Extracted data entries:
BEGIN
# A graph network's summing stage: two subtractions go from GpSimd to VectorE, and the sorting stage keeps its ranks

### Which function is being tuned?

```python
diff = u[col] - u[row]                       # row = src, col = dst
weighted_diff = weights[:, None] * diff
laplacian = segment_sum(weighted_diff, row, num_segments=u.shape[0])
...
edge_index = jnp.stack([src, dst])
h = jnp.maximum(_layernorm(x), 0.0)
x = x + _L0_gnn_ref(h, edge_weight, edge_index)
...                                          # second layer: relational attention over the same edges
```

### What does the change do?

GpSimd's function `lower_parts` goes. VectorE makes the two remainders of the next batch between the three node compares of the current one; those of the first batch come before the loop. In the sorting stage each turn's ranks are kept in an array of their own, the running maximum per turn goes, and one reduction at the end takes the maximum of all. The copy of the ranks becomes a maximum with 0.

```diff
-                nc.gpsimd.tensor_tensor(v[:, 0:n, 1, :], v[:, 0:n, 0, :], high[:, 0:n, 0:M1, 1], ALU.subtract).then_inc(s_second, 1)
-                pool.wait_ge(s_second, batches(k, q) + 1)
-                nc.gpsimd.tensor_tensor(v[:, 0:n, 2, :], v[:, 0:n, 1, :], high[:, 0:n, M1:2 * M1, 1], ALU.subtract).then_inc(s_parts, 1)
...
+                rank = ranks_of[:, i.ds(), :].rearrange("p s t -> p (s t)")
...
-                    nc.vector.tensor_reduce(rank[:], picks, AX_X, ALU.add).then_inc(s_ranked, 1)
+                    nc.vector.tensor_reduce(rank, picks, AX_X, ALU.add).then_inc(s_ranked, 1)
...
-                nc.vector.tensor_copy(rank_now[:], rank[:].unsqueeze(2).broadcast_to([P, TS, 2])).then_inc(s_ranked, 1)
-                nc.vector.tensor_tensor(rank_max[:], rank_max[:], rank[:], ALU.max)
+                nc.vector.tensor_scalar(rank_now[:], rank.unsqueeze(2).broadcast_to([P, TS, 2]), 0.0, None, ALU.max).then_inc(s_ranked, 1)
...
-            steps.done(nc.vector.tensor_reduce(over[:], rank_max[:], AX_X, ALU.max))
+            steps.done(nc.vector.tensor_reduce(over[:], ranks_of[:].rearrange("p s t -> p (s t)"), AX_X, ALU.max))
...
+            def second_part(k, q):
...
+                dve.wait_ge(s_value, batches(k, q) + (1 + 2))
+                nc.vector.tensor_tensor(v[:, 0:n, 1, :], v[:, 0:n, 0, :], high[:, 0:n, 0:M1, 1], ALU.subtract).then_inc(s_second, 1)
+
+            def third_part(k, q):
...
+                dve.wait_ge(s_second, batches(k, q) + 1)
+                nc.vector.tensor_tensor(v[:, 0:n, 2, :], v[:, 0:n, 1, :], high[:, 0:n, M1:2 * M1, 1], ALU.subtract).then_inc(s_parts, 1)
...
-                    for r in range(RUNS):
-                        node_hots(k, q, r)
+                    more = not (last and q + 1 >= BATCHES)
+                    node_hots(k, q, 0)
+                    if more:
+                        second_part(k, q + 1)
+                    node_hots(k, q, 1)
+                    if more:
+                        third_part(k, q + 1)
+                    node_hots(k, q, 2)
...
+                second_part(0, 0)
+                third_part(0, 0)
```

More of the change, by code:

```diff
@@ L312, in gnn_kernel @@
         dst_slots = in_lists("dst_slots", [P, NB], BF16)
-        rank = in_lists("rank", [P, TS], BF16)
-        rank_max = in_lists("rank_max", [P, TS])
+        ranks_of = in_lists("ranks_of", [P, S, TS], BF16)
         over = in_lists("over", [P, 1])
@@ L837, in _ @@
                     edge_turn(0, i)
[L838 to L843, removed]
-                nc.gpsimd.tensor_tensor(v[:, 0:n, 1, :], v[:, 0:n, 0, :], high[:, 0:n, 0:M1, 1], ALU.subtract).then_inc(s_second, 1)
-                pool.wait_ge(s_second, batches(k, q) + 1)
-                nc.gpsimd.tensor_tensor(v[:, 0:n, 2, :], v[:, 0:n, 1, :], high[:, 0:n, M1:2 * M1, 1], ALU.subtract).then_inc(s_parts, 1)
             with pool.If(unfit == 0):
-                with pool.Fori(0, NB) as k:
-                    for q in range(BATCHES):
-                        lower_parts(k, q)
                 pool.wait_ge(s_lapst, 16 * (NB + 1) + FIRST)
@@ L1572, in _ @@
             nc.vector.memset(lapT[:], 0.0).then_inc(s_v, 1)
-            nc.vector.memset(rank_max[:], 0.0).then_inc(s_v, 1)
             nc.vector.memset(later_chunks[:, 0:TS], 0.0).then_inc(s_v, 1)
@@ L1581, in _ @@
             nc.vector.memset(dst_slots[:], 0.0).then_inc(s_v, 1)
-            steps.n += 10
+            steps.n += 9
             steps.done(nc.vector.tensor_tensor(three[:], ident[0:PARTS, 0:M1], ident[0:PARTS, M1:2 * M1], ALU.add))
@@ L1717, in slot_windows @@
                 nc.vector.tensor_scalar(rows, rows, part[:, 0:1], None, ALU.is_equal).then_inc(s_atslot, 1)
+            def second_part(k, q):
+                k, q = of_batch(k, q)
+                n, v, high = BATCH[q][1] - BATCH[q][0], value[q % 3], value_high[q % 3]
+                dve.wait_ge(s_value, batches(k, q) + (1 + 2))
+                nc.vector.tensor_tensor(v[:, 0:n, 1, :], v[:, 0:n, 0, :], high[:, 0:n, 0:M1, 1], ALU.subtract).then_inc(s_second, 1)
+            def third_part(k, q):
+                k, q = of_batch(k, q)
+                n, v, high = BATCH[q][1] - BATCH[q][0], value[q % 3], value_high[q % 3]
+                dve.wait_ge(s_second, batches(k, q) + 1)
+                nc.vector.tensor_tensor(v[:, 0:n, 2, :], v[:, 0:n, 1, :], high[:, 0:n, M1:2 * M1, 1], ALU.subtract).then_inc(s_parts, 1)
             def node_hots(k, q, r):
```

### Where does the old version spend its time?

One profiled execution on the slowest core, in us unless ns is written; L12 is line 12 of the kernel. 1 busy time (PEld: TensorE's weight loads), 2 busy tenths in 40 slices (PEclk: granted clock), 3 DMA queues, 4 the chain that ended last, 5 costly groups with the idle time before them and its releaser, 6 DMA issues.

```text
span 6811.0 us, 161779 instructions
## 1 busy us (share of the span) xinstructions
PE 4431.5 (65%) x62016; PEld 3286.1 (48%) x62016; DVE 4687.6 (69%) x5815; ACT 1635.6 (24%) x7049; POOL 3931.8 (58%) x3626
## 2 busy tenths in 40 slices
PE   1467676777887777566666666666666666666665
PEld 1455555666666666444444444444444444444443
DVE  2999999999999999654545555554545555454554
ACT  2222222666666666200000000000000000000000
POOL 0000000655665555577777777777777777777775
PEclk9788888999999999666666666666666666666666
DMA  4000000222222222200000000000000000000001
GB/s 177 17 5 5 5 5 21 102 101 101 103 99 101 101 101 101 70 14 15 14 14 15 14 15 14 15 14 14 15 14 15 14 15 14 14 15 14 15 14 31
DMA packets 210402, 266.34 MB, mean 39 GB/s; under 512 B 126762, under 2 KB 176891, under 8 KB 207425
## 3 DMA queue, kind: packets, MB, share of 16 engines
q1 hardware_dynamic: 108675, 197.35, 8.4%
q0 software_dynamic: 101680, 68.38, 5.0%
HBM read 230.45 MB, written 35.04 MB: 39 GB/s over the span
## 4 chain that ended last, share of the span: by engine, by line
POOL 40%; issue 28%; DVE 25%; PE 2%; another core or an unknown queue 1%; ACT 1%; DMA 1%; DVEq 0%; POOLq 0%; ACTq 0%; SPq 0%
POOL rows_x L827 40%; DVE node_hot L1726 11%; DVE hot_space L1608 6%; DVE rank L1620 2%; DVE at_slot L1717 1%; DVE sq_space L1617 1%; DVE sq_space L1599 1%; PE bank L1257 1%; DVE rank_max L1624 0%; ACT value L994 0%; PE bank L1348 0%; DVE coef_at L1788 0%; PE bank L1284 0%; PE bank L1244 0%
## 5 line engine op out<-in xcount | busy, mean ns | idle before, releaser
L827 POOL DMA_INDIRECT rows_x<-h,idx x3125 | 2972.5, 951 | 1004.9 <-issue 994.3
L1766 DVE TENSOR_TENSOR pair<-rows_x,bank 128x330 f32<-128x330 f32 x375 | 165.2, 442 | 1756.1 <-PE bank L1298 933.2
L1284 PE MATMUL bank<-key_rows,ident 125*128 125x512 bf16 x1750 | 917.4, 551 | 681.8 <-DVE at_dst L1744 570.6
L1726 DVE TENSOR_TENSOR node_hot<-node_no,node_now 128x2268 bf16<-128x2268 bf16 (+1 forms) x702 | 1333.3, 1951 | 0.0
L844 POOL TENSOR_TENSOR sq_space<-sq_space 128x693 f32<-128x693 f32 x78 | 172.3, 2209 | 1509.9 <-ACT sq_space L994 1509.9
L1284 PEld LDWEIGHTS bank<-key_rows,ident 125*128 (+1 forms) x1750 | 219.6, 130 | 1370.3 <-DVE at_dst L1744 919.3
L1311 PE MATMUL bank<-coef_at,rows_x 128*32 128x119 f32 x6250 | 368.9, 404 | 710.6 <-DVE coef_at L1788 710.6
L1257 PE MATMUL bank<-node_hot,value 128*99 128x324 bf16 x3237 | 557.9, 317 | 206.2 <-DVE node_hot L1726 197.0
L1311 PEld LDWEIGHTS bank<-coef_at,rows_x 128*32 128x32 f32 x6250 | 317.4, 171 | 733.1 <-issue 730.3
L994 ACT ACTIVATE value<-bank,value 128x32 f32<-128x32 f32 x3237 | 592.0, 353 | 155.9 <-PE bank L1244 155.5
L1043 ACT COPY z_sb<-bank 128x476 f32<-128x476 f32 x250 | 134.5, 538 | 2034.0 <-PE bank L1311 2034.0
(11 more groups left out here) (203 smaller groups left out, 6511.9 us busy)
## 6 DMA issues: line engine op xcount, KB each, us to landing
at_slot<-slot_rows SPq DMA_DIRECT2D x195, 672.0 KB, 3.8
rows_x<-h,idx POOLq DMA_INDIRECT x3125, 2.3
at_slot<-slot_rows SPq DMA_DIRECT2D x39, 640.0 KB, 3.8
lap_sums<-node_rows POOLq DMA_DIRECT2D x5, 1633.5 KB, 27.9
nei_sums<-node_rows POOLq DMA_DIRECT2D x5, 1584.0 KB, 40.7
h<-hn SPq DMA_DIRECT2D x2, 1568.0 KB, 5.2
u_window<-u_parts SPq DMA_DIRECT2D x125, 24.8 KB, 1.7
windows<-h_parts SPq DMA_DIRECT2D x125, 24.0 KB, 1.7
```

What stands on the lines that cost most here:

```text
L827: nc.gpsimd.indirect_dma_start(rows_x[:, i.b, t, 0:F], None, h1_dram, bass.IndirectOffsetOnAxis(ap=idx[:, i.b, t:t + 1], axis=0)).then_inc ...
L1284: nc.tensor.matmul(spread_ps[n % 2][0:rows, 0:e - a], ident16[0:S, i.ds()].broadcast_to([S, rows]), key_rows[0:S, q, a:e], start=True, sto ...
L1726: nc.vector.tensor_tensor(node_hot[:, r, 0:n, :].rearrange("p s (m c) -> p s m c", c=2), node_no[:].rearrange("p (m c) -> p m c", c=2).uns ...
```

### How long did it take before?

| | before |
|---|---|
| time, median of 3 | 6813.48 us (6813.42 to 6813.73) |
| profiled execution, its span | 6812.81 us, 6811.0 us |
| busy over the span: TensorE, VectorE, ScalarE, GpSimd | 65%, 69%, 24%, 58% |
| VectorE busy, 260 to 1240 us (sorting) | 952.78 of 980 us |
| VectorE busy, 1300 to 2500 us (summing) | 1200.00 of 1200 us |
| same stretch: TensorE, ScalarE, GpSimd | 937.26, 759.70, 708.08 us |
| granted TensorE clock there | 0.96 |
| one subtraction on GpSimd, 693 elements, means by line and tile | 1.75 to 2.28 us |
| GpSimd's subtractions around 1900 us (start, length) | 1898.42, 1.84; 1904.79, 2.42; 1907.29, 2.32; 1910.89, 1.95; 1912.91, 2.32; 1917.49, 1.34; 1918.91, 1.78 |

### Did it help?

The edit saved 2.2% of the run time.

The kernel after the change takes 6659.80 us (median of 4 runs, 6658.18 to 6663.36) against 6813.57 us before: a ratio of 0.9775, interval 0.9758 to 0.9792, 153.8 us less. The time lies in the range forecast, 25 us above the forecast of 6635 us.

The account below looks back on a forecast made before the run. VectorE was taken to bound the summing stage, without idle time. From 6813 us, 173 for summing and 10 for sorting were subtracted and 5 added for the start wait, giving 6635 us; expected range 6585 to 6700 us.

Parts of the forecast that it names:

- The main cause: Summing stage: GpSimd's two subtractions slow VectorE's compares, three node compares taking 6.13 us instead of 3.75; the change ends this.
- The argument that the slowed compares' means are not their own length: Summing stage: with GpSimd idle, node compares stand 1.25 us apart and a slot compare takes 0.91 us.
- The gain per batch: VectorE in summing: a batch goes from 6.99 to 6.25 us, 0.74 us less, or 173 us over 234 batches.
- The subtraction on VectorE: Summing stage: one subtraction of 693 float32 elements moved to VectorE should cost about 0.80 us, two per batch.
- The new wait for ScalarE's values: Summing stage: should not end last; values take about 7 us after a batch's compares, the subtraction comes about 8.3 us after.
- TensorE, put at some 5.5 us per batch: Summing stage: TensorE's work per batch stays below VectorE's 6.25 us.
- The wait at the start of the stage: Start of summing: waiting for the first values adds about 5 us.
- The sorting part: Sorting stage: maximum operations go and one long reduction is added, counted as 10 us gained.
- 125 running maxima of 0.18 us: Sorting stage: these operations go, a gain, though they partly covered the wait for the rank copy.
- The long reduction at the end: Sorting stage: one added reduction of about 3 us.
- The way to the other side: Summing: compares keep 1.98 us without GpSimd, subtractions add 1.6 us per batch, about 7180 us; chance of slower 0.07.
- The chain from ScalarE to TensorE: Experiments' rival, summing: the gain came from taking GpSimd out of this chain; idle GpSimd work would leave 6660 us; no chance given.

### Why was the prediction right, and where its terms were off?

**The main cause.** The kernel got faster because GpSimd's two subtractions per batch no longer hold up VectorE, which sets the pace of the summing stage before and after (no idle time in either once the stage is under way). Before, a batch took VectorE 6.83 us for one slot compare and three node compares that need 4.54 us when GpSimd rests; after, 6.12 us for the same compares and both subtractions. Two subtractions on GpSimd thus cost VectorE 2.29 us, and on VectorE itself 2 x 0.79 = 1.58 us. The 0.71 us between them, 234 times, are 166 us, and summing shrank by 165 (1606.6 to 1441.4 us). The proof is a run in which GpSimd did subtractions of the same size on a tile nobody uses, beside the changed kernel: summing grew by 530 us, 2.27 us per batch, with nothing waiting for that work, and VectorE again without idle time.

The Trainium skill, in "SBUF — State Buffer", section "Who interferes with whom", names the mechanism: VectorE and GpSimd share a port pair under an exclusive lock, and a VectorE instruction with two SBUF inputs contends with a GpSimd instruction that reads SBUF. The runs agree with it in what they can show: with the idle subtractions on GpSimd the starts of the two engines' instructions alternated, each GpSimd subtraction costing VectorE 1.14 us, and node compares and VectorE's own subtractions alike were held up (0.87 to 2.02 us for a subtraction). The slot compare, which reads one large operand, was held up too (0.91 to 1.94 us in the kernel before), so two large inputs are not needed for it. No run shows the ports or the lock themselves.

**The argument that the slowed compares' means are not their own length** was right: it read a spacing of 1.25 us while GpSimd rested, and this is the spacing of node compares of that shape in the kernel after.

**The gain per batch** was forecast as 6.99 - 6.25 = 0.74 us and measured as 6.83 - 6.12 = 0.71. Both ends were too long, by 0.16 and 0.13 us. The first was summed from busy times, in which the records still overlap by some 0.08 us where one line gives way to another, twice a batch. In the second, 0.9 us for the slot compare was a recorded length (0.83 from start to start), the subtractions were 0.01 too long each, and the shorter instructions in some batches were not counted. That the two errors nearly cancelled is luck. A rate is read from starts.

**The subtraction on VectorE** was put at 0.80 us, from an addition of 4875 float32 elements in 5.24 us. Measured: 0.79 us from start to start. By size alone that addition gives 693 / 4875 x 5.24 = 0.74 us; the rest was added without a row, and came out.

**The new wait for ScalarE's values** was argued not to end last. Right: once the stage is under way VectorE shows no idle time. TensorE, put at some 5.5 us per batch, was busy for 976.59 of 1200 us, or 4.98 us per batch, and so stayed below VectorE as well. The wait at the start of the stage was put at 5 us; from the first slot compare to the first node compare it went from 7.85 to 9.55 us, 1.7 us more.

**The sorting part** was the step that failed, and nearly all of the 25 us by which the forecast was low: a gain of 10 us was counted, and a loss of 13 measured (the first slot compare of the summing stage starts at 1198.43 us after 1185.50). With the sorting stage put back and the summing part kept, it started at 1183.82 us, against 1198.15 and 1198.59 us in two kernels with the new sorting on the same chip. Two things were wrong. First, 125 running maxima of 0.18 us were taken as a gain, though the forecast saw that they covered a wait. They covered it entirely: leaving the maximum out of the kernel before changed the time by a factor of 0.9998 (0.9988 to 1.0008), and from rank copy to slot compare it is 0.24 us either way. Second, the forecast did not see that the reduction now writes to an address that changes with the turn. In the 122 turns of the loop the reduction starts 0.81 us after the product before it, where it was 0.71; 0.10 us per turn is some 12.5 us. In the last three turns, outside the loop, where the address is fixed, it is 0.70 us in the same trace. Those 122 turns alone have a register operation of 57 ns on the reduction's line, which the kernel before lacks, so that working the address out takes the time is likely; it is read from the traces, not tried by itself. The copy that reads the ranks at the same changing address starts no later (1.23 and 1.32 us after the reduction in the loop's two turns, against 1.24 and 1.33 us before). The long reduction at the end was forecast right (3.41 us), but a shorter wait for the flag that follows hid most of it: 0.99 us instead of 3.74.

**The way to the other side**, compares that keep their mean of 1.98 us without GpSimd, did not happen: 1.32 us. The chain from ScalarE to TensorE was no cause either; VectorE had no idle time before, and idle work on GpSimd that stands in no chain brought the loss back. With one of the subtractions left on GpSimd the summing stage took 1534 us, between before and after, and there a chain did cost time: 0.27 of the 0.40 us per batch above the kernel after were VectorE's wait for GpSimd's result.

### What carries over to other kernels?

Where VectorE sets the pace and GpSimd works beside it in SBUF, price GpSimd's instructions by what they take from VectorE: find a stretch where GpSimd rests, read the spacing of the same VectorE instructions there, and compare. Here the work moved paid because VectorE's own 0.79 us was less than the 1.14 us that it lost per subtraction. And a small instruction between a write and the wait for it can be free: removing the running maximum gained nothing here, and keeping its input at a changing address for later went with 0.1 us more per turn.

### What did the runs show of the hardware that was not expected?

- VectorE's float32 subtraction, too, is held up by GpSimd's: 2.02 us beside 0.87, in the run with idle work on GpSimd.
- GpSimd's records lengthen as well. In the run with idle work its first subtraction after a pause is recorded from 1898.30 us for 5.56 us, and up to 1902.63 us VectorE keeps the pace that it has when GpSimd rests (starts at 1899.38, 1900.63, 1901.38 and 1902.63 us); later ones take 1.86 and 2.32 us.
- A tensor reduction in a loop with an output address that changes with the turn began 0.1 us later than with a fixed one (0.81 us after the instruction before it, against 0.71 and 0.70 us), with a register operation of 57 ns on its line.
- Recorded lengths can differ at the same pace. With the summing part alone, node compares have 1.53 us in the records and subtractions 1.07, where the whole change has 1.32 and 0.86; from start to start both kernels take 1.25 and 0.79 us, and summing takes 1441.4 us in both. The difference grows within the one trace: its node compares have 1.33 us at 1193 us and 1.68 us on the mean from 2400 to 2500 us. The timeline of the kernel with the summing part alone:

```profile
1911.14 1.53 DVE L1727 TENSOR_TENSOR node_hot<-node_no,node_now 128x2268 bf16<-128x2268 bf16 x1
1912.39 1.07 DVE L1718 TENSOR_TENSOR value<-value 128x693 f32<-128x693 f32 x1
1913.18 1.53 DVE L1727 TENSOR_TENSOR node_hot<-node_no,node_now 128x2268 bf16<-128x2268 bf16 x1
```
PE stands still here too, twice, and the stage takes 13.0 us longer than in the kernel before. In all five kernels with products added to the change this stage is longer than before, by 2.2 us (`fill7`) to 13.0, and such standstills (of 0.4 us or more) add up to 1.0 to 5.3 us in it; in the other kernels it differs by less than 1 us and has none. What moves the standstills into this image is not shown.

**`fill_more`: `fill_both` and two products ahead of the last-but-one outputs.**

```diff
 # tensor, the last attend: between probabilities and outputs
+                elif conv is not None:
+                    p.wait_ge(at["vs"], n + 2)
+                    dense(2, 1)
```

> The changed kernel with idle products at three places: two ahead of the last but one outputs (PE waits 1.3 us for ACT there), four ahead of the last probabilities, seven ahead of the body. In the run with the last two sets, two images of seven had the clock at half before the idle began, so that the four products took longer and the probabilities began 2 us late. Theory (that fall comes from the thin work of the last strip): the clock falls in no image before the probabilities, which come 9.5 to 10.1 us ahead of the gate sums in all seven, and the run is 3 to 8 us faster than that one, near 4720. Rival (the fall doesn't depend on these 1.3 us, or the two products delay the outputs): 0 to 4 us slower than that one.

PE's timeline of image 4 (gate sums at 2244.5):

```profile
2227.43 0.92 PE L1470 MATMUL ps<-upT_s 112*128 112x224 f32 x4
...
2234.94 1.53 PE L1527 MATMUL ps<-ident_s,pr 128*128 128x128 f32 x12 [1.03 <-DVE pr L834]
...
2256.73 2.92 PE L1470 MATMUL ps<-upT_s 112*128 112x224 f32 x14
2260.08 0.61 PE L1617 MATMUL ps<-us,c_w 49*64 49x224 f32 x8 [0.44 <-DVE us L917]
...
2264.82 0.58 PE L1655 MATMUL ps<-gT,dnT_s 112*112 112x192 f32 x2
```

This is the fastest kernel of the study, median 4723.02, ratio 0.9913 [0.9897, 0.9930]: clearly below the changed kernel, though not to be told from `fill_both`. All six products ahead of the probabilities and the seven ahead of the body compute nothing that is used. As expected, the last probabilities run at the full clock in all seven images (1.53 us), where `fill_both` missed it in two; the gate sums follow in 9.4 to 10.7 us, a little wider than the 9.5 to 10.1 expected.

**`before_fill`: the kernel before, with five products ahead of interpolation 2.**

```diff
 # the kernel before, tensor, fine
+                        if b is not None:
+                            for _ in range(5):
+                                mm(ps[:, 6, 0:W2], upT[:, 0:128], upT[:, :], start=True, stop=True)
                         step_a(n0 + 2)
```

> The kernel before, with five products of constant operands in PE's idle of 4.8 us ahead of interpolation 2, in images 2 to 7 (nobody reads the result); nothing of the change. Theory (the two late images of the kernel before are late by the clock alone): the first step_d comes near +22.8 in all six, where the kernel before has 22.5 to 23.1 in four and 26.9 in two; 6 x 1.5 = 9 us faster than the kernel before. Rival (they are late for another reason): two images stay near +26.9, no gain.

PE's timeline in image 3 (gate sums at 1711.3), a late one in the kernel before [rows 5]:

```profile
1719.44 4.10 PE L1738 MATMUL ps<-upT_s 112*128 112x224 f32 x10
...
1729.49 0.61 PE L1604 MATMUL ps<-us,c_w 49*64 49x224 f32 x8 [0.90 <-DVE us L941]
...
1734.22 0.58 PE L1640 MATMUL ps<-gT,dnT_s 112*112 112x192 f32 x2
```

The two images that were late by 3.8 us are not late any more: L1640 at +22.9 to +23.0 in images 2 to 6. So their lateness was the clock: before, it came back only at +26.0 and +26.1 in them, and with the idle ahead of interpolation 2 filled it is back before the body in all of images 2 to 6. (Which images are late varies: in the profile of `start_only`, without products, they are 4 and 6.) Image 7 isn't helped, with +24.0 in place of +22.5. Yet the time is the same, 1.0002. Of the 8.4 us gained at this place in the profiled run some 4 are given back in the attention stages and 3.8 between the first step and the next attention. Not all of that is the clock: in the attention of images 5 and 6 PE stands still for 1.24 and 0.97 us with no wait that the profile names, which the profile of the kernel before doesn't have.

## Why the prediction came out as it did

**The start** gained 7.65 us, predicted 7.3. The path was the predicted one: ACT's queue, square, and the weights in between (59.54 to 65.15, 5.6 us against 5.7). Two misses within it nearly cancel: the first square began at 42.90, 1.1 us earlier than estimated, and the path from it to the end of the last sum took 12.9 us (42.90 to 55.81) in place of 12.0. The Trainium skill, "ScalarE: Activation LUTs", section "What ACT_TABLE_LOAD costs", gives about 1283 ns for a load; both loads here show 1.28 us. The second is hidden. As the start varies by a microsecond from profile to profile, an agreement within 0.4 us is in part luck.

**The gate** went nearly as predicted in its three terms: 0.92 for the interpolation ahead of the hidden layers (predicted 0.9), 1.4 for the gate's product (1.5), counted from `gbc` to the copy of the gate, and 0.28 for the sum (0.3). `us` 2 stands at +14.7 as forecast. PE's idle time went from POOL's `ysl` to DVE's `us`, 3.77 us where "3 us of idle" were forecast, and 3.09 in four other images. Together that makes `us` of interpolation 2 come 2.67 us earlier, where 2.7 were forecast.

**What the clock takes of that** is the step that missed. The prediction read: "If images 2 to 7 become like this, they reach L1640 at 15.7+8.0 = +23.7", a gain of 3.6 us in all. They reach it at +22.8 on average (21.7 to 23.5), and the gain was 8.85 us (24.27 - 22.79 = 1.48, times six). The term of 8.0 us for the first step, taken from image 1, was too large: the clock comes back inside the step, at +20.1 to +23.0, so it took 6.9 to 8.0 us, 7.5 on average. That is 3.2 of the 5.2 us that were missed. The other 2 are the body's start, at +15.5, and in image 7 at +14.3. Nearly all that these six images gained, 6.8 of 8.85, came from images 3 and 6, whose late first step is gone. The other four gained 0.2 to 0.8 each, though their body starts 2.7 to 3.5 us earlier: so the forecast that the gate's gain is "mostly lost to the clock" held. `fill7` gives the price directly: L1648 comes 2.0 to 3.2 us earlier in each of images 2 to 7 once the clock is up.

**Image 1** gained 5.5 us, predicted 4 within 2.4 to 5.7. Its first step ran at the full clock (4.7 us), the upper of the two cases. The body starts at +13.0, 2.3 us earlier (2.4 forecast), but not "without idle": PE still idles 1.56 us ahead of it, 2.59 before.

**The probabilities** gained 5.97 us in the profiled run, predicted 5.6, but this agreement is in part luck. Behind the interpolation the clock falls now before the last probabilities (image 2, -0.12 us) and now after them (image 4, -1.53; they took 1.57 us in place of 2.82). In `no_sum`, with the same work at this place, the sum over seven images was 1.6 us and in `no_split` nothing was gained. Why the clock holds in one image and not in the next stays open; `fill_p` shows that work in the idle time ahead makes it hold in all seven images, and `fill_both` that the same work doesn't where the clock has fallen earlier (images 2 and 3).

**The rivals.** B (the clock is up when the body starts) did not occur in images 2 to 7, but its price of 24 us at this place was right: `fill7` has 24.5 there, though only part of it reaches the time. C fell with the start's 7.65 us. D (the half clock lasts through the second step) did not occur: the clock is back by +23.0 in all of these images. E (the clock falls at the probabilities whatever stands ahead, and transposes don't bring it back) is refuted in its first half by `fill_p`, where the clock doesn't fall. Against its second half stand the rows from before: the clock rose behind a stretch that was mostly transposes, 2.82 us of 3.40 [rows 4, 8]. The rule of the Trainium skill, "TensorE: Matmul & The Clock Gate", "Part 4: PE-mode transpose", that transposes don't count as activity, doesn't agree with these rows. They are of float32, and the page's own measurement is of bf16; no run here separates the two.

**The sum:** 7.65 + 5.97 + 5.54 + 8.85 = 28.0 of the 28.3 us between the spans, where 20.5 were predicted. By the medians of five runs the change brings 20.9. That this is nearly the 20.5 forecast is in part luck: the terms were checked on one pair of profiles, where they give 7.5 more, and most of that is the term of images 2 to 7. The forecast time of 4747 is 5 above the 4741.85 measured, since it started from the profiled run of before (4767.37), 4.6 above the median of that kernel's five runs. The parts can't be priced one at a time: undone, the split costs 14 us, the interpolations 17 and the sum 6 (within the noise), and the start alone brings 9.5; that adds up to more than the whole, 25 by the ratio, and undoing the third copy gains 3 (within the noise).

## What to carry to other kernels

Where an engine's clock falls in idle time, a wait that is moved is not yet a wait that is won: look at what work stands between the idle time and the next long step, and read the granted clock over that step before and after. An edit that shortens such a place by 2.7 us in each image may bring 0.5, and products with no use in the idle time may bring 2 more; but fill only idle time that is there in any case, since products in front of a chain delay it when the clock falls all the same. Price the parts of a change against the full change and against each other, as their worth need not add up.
END
A complete answer reproduces every line of the records in which the word "slices" occurs.

§ PROBLEM SOLUTION
One profiled execution on the slowest core, in us unless ns is written; L12 is line 12 of the kernel. 1 busy time (PEld: TensorE's weight loads), 2 busy tenths in 40 slices (PEclk: granted clock), 3 DMA queues, 4 the chain that ended last, 5 costly groups with the idle time before them and its releaser, 6 DMA issues.
## 2 busy tenths in 40 slices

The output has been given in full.